YOUR ASSIGNMENT
Set down exactly the lines below between the line holding "its u-parity offset." and the line holding "8p and 256.", inclusive; no other line belongs in the answer.

SUPPLIED MATERIAL
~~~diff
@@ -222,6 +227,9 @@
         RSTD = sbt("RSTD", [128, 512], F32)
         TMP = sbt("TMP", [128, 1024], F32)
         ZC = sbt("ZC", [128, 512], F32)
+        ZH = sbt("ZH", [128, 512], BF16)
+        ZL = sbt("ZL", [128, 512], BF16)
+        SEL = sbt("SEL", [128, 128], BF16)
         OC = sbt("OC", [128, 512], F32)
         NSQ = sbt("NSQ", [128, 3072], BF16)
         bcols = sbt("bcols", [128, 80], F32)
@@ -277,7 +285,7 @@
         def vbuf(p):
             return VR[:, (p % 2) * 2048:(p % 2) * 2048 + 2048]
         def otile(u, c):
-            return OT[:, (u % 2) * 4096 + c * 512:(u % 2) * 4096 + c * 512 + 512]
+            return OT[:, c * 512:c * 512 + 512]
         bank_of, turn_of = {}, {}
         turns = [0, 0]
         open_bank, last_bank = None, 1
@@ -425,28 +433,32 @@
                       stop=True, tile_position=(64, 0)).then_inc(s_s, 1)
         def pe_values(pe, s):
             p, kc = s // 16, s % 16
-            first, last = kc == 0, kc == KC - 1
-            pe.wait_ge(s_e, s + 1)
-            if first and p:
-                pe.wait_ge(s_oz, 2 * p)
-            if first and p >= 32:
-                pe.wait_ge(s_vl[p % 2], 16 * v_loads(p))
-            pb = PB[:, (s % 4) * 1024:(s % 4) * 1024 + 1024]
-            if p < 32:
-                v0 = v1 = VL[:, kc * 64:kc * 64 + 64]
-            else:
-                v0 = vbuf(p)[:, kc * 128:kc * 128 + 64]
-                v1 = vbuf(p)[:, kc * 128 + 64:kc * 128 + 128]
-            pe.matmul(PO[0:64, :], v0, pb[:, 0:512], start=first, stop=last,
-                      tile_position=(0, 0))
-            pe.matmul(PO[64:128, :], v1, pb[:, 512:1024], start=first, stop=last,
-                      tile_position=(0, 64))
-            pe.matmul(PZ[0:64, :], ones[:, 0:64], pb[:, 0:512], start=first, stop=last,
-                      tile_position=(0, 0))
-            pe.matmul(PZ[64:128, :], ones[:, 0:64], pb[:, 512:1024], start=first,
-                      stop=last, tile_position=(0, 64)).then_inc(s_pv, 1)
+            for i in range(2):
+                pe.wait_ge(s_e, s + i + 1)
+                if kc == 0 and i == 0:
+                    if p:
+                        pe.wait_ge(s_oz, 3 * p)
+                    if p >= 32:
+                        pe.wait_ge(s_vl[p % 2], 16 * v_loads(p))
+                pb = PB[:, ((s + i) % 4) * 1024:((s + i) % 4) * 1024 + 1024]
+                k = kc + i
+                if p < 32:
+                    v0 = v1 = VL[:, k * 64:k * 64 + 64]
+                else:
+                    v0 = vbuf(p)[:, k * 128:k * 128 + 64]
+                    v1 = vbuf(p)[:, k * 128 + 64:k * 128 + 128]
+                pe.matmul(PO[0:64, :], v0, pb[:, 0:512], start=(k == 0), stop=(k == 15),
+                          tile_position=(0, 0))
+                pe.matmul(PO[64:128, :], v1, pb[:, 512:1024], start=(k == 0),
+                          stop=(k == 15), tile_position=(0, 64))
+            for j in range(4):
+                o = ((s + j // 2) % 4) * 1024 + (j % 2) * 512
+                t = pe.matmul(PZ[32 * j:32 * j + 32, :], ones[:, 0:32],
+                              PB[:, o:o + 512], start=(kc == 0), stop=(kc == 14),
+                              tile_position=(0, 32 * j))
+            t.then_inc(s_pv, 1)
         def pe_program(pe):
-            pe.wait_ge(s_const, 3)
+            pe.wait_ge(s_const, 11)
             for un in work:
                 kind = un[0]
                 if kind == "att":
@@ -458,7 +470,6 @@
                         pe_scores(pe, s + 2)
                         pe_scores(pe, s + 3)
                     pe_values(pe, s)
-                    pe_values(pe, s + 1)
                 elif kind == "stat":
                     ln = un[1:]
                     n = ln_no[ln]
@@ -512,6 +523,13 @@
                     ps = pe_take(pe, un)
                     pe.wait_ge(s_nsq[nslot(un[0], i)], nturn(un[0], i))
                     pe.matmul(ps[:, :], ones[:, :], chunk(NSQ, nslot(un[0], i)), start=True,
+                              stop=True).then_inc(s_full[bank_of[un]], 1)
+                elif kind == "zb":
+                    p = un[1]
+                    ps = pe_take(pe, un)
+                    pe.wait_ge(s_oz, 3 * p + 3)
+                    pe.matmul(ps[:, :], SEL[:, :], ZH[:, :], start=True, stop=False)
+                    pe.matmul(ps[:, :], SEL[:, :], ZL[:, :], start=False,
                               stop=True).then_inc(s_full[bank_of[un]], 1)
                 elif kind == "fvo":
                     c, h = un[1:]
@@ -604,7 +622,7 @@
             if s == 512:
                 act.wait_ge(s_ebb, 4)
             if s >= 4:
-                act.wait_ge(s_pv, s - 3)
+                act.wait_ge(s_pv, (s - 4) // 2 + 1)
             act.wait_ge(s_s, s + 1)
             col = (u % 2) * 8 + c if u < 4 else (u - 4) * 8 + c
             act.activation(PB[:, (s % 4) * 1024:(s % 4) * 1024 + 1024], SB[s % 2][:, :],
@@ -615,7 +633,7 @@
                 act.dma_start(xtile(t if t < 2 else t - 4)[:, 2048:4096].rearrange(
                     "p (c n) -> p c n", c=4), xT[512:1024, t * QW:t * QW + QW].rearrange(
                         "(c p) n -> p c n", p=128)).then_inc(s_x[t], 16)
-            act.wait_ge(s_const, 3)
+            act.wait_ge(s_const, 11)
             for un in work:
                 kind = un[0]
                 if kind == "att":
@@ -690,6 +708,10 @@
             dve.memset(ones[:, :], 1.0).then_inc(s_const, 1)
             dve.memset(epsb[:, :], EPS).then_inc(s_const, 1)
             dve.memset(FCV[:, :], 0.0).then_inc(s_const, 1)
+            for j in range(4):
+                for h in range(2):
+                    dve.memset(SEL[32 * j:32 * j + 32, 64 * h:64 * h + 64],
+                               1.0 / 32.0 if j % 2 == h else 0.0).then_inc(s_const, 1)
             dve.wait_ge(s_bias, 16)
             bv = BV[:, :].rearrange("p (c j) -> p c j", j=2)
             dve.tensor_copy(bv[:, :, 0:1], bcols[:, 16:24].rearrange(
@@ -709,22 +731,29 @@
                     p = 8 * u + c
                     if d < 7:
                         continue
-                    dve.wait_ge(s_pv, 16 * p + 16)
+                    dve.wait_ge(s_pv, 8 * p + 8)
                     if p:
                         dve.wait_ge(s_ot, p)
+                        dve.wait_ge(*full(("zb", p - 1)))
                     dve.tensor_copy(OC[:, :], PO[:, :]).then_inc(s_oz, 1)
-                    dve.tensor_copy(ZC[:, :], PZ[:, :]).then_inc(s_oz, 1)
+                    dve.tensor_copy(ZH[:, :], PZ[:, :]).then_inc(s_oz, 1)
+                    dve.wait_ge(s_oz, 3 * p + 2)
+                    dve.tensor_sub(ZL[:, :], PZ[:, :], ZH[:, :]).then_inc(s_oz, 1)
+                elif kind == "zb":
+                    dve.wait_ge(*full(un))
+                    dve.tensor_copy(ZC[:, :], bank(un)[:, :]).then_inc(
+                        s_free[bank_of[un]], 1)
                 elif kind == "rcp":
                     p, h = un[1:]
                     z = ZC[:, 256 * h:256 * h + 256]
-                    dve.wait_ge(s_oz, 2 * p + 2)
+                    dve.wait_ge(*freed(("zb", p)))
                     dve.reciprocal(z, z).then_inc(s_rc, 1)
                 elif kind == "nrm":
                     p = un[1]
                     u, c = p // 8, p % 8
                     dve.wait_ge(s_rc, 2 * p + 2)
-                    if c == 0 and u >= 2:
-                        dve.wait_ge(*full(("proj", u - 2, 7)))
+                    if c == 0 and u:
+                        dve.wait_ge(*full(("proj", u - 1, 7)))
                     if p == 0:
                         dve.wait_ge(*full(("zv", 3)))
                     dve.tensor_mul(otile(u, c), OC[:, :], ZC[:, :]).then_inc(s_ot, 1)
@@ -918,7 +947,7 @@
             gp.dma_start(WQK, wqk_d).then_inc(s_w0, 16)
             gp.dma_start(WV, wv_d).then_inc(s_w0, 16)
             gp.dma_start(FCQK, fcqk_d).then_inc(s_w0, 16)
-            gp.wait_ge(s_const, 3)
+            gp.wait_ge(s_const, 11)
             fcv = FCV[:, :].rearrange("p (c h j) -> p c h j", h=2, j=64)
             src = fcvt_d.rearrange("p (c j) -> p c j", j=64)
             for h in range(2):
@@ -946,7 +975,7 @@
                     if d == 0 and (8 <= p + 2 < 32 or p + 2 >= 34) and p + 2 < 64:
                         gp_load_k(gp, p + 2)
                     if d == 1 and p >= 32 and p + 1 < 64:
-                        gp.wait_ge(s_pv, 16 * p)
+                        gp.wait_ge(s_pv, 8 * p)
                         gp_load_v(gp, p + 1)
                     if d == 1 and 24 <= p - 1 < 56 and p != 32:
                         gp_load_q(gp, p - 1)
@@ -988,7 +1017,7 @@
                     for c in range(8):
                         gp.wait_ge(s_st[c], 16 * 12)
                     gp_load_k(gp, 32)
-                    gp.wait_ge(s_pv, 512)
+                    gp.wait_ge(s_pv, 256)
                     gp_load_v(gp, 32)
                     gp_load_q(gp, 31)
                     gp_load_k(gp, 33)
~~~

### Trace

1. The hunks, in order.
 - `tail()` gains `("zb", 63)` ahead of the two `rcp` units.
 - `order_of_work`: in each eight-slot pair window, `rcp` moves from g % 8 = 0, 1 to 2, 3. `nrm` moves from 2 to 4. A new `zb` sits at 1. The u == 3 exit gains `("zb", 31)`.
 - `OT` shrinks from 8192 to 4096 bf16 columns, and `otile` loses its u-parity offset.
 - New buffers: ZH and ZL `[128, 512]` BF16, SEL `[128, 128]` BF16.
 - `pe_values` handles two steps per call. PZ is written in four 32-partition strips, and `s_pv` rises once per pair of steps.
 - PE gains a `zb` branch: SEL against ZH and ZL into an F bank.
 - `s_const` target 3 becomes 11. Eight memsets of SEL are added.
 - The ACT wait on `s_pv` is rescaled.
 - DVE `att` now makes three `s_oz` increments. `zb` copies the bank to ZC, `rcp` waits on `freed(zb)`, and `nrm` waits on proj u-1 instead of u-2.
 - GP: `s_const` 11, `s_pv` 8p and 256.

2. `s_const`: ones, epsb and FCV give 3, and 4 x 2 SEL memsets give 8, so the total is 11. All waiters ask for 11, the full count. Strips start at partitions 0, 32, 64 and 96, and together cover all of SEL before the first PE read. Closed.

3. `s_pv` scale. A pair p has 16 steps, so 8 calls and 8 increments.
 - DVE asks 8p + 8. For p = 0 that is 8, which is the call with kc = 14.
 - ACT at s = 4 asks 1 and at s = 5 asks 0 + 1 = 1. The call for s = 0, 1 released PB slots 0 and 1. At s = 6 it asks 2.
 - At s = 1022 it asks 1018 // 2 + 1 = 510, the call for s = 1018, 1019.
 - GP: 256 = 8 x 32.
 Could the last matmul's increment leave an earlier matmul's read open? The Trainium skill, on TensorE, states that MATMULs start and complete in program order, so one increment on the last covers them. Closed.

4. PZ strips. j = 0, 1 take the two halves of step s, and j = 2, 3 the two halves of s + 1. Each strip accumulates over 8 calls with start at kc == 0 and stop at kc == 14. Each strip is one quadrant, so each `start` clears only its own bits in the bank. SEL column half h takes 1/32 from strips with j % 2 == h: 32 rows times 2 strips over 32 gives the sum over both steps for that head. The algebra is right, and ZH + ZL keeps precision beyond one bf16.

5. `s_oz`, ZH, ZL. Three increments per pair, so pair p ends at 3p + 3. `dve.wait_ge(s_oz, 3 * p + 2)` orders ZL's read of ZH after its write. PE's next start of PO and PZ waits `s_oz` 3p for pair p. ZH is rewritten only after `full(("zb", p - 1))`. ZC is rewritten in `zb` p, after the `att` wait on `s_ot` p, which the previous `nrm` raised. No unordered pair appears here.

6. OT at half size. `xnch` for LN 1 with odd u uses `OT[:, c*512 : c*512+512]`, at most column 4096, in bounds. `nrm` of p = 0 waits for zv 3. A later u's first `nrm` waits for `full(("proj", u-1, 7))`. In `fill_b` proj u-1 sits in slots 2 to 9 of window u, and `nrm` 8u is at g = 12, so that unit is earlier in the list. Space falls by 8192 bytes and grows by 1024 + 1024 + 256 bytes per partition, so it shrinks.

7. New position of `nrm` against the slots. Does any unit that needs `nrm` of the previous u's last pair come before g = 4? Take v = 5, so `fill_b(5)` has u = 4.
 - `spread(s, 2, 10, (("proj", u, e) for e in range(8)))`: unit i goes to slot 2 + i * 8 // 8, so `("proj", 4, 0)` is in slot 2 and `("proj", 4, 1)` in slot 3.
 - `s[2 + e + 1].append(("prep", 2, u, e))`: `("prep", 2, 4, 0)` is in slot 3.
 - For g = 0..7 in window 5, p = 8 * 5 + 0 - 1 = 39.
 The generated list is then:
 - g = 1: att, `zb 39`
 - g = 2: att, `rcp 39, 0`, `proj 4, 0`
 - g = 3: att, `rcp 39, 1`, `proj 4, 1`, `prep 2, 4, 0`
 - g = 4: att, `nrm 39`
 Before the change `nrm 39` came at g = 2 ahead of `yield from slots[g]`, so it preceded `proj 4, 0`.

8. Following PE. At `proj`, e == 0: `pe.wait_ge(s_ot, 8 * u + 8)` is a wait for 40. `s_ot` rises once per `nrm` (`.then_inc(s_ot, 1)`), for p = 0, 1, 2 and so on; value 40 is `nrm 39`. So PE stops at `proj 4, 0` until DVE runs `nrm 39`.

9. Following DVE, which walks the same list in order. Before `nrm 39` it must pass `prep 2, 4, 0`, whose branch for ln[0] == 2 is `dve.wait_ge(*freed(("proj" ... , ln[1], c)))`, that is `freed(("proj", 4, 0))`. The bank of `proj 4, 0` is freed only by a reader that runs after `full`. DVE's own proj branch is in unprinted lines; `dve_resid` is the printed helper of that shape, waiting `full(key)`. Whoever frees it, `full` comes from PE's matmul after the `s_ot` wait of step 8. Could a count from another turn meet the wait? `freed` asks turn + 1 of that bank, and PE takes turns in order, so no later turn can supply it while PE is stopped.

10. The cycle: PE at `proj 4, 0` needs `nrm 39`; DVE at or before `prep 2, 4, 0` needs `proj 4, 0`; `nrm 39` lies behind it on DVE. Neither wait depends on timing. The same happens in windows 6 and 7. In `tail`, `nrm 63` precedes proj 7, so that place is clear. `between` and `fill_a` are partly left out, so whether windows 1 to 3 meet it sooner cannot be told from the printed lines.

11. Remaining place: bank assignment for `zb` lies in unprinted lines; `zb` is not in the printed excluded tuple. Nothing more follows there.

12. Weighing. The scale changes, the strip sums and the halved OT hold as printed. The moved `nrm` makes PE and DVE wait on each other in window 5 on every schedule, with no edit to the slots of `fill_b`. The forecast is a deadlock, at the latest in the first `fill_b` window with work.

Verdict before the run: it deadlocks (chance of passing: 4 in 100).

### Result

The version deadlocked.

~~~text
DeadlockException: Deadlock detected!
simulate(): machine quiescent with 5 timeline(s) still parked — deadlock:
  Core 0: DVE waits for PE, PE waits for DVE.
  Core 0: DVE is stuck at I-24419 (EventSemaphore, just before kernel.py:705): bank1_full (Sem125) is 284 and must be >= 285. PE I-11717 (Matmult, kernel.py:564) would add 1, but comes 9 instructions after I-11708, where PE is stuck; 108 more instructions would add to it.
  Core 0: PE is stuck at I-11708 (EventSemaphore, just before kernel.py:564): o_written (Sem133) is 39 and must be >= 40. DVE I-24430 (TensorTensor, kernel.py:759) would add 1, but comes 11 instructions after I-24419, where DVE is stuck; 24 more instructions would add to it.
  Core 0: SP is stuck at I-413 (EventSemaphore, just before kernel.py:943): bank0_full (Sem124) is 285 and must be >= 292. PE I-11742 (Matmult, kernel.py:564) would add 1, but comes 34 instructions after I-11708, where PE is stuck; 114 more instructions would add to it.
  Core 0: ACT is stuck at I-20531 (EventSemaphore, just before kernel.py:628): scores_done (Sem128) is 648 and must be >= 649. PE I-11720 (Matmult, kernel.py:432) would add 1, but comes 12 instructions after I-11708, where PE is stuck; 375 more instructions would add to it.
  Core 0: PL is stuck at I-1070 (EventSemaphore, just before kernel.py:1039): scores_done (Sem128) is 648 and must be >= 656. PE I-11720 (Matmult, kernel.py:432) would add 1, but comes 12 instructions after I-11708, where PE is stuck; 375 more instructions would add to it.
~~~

TASK SOLUTION
 - `OT` shrinks from 8192 to 4096 bf16 columns, and `otile` loses its u-parity offset.
 - New buffers: ZH and ZL `[128, 512]` BF16, SEL `[128, 128]` BF16.
 - `pe_values` handles two steps per call. PZ is written in four 32-partition strips, and `s_pv` rises once per pair of steps.
 - PE gains a `zb` branch: SEL against ZH and ZL into an F bank.
 - `s_const` target 3 becomes 11. Eight memsets of SEL are added.
 - The ACT wait on `s_pv` is rescaled.
 - DVE `att` now makes three `s_oz` increments. `zb` copies the bank to ZC, `rcp` waits on `freed(zb)`, and `nrm` waits on proj u-1 instead of u-2.
 - GP: `s_const` 11, `s_pv` 8p and 256.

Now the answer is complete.